*** DATA SUPPLIED
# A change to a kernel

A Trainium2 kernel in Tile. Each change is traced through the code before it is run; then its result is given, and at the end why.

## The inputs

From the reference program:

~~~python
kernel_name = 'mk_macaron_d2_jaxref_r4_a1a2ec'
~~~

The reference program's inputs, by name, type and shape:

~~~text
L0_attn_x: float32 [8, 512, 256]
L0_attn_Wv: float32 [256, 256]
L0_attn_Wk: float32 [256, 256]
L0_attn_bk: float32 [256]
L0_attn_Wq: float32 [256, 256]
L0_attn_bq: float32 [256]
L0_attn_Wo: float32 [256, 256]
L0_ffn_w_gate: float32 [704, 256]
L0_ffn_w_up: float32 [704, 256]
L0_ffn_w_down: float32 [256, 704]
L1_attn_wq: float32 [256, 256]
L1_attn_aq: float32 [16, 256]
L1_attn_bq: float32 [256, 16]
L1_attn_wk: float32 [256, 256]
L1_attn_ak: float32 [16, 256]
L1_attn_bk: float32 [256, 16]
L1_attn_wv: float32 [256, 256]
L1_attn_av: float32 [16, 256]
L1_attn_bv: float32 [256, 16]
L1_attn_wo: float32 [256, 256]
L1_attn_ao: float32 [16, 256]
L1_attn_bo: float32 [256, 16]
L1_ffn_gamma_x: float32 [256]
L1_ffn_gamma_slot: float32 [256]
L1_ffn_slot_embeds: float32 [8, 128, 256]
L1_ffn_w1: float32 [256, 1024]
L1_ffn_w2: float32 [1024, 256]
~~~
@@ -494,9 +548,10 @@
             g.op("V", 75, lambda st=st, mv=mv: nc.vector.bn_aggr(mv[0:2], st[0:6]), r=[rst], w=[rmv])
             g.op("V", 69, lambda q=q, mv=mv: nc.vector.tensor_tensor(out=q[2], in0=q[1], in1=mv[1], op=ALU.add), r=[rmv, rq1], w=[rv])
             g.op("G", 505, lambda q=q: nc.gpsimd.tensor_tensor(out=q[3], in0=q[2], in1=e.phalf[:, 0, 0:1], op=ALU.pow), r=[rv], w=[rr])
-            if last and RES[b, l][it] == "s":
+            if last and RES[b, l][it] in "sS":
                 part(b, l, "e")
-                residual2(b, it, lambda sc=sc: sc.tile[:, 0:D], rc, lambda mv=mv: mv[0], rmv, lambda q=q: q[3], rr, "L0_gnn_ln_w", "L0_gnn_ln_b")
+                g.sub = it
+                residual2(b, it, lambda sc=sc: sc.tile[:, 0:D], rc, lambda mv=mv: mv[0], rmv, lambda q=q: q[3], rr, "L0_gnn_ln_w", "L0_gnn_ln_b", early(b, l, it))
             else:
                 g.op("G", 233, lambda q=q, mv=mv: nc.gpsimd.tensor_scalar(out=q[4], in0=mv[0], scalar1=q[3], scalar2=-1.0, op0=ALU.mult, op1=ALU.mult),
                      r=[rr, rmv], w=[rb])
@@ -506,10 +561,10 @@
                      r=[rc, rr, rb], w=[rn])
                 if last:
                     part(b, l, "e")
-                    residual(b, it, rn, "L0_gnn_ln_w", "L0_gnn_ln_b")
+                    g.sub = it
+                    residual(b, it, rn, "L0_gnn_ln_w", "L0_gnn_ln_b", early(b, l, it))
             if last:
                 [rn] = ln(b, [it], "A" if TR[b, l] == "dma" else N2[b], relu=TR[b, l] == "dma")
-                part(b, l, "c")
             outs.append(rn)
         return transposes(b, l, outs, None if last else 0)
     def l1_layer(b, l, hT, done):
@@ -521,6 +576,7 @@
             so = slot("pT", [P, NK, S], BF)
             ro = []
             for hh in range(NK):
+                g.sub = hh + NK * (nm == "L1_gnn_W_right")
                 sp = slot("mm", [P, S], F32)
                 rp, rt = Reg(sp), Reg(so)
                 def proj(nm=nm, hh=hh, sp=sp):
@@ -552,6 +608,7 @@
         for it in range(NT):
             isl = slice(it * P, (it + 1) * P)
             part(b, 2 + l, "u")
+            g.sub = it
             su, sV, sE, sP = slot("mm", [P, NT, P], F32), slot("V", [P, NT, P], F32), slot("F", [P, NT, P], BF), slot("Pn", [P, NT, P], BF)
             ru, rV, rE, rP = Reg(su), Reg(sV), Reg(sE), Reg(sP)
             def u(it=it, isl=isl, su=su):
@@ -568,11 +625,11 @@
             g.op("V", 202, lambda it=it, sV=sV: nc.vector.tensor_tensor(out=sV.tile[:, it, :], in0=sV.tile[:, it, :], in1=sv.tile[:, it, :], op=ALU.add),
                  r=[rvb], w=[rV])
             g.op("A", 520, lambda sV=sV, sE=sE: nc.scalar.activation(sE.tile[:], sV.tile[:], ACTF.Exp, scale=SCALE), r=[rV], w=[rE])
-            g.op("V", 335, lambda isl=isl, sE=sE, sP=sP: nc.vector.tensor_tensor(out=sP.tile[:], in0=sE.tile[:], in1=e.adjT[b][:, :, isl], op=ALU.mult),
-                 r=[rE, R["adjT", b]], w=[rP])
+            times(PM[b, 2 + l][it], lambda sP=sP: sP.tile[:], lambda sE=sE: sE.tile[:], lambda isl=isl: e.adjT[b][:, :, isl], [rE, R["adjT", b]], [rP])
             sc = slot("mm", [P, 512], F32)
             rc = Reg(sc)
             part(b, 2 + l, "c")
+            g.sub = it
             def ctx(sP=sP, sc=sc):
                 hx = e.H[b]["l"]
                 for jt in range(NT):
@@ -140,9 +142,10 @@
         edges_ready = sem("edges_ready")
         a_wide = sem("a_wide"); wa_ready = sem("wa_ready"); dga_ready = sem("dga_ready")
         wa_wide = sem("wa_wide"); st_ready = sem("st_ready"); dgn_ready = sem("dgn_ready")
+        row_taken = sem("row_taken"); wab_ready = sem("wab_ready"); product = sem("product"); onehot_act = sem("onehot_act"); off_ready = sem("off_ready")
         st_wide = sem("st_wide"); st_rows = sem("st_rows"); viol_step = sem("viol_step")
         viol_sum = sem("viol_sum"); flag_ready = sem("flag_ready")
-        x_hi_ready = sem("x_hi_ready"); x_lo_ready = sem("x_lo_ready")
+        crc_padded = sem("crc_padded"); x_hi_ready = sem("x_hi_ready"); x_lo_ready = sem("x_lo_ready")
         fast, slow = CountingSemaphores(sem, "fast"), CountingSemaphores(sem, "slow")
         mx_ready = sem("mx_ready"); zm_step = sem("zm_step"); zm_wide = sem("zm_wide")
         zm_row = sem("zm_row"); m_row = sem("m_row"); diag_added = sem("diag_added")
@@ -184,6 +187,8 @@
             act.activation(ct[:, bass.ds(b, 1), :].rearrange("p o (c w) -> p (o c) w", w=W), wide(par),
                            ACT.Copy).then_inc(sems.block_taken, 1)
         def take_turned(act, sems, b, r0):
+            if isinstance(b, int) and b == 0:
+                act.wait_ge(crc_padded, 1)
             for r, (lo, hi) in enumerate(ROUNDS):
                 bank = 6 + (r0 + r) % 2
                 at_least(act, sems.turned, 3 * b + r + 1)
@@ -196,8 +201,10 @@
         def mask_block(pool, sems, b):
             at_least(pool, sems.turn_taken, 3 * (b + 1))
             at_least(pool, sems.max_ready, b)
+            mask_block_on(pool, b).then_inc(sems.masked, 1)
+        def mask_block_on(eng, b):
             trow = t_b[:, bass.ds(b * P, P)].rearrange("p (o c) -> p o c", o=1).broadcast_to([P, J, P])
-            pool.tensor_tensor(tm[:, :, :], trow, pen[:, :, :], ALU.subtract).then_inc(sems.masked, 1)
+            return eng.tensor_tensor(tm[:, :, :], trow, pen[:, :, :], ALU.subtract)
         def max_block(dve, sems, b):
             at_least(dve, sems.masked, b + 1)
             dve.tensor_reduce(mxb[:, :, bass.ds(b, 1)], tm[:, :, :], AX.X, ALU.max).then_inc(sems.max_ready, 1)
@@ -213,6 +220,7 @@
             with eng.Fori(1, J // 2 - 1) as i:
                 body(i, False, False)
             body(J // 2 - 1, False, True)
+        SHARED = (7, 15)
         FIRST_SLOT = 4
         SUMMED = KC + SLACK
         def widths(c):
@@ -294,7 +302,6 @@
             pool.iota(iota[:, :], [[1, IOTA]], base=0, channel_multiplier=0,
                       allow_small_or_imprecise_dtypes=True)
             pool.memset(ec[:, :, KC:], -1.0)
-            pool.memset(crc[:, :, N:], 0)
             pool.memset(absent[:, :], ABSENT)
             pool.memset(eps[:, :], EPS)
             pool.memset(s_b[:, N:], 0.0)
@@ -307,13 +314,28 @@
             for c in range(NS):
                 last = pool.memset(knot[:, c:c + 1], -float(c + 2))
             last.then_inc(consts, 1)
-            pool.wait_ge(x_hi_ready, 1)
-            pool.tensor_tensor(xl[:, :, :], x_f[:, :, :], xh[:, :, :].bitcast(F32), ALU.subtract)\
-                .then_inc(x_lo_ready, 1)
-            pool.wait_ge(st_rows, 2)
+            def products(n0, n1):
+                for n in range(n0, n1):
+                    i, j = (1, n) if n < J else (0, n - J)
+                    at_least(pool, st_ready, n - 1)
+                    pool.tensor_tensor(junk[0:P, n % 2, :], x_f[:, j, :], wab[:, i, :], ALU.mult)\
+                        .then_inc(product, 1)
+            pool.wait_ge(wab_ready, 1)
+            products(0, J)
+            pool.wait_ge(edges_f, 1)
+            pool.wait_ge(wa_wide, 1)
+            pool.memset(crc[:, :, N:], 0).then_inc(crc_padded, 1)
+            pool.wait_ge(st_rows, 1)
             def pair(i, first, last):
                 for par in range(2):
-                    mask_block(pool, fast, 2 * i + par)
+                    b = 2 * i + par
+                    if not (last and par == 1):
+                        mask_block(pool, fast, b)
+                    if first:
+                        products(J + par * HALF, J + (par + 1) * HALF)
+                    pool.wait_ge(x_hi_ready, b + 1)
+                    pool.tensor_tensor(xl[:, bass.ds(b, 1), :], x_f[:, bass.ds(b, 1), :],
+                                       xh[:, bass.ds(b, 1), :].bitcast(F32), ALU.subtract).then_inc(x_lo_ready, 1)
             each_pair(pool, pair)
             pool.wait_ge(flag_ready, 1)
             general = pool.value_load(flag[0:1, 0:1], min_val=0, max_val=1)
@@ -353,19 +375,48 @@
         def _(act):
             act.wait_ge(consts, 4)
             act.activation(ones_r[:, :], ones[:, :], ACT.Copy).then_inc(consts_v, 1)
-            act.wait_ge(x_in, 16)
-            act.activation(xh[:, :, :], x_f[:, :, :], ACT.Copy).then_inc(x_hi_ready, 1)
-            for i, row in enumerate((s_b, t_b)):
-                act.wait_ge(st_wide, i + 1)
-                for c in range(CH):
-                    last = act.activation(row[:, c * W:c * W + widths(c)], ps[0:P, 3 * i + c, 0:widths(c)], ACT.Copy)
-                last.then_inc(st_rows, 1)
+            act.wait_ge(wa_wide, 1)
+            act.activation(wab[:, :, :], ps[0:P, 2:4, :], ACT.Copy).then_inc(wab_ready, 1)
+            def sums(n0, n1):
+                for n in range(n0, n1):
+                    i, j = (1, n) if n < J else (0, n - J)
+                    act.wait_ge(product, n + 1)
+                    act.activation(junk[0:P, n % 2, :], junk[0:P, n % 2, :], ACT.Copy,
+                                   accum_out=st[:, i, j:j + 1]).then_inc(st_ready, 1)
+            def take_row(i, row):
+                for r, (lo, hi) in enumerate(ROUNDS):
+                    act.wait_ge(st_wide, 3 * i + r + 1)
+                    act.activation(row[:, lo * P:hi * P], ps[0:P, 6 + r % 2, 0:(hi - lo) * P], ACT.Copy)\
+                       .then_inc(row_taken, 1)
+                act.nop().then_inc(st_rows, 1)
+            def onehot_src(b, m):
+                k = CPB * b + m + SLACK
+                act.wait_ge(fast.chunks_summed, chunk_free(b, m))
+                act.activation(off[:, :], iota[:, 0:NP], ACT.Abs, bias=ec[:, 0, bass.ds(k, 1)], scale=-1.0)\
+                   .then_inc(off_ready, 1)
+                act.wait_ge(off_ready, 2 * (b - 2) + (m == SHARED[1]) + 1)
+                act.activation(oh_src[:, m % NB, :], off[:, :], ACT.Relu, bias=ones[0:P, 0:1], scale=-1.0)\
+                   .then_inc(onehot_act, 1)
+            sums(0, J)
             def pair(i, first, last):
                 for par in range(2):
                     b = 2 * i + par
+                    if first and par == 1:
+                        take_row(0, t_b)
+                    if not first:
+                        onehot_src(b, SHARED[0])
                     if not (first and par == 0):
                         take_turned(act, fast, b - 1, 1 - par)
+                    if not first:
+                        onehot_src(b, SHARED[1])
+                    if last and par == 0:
******
Scan the material for lines with the word "gpsimd", and copy each line you find.

ANSWER SECTION ▸
             g.op("G", 505, lambda q=q: nc.gpsimd.tensor_tensor(out=q[3], in0=q[2], in1=e.phalf[:, 0, 0:1], op=ALU.pow), r=[rv], w=[rr])
                 g.op("G", 233, lambda q=q, mv=mv: nc.gpsimd.tensor_scalar(out=q[4], in0=mv[0], scalar1=q[3], scalar2=-1.0, op0=ALU.mult, op1=ALU.mult),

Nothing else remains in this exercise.